In other words, your suggestion is that QEMU (or other VMM) not KVM
should be the one setting the XSAVES CPUID bit back, correct?

I don't think this would work with the current KVM code since it seems
to make various decisions depending on presence of XSAVES bit in KVM
caps rather than the guest CPUID and on boot_cpu_has(XSAVES) - one of
such code blocks was even modified by this patch.
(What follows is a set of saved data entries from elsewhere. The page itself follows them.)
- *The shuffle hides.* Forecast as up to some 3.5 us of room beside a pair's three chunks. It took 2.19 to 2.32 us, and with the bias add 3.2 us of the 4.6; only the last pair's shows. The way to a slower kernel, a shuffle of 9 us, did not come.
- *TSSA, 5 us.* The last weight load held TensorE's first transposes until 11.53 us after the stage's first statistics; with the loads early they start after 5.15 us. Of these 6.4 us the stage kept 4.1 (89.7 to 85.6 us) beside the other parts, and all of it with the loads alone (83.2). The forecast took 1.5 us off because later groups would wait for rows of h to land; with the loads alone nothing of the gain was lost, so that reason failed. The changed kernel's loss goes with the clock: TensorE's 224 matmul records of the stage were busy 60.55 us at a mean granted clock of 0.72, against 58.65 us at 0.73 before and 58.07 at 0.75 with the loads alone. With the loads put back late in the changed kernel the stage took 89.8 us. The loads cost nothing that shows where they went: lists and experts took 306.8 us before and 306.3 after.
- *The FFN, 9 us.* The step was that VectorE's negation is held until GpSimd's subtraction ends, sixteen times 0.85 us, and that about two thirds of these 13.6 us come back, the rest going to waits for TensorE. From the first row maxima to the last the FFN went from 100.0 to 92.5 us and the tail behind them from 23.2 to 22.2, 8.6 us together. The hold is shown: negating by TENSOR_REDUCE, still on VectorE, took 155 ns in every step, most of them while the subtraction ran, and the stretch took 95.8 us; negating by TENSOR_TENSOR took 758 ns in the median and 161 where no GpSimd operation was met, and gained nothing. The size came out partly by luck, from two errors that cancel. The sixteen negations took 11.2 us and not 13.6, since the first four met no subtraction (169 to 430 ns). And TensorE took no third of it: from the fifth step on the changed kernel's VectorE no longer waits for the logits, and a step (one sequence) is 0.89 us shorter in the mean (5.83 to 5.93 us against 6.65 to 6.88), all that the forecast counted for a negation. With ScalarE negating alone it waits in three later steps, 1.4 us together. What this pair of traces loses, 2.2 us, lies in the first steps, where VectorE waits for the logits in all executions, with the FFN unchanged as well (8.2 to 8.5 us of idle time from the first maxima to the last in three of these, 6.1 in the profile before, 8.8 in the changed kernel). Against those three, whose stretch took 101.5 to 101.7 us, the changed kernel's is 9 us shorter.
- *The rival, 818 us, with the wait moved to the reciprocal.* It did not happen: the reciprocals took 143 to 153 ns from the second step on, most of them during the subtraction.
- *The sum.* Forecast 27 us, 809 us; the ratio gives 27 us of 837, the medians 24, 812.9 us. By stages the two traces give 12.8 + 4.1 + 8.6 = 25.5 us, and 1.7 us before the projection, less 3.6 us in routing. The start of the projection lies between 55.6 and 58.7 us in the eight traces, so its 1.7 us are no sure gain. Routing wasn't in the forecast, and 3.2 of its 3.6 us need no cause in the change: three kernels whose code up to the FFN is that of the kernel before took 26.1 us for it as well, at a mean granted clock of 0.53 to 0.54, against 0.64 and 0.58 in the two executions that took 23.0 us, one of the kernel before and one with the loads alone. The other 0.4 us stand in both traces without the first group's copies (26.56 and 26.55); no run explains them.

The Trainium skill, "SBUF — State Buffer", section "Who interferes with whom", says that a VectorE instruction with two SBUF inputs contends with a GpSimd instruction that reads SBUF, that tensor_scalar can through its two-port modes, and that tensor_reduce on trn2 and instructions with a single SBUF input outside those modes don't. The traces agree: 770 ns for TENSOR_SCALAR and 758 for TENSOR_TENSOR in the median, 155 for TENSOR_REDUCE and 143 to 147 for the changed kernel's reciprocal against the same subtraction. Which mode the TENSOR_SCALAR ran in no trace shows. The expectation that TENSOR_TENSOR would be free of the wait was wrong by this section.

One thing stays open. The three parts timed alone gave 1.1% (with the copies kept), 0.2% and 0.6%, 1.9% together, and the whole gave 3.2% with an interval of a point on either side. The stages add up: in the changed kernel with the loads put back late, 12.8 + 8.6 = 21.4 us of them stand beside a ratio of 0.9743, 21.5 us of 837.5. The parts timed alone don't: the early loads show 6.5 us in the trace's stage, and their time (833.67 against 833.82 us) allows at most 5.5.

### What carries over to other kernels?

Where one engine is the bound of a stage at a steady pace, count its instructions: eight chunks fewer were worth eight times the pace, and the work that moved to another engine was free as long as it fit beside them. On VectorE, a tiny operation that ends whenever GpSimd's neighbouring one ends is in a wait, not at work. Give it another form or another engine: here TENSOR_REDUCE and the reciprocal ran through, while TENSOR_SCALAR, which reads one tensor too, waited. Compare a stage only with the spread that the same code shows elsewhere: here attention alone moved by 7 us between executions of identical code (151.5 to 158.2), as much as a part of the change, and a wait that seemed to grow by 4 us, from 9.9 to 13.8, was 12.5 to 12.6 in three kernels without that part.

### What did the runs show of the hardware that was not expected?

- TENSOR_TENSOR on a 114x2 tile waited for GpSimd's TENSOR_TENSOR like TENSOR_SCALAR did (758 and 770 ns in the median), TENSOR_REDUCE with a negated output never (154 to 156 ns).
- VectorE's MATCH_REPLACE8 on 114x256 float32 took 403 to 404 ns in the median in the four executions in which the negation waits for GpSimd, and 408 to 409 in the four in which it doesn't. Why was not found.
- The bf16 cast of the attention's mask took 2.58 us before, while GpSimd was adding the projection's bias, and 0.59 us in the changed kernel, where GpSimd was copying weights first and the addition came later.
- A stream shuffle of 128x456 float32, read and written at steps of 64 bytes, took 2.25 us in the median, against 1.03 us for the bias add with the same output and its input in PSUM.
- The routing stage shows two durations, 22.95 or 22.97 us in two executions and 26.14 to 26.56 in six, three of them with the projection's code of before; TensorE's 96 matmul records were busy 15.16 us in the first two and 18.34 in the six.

It even says in the comment above that code that it is not possible to
actually disable XSAVES without disabling all other variants on SVM so
this has to be enabled if CPU supports it to switch the XSS MSR at
guest entry/exit (in this case it looks harmless since Zen1/2
supposedly don't support any supervisor extended states).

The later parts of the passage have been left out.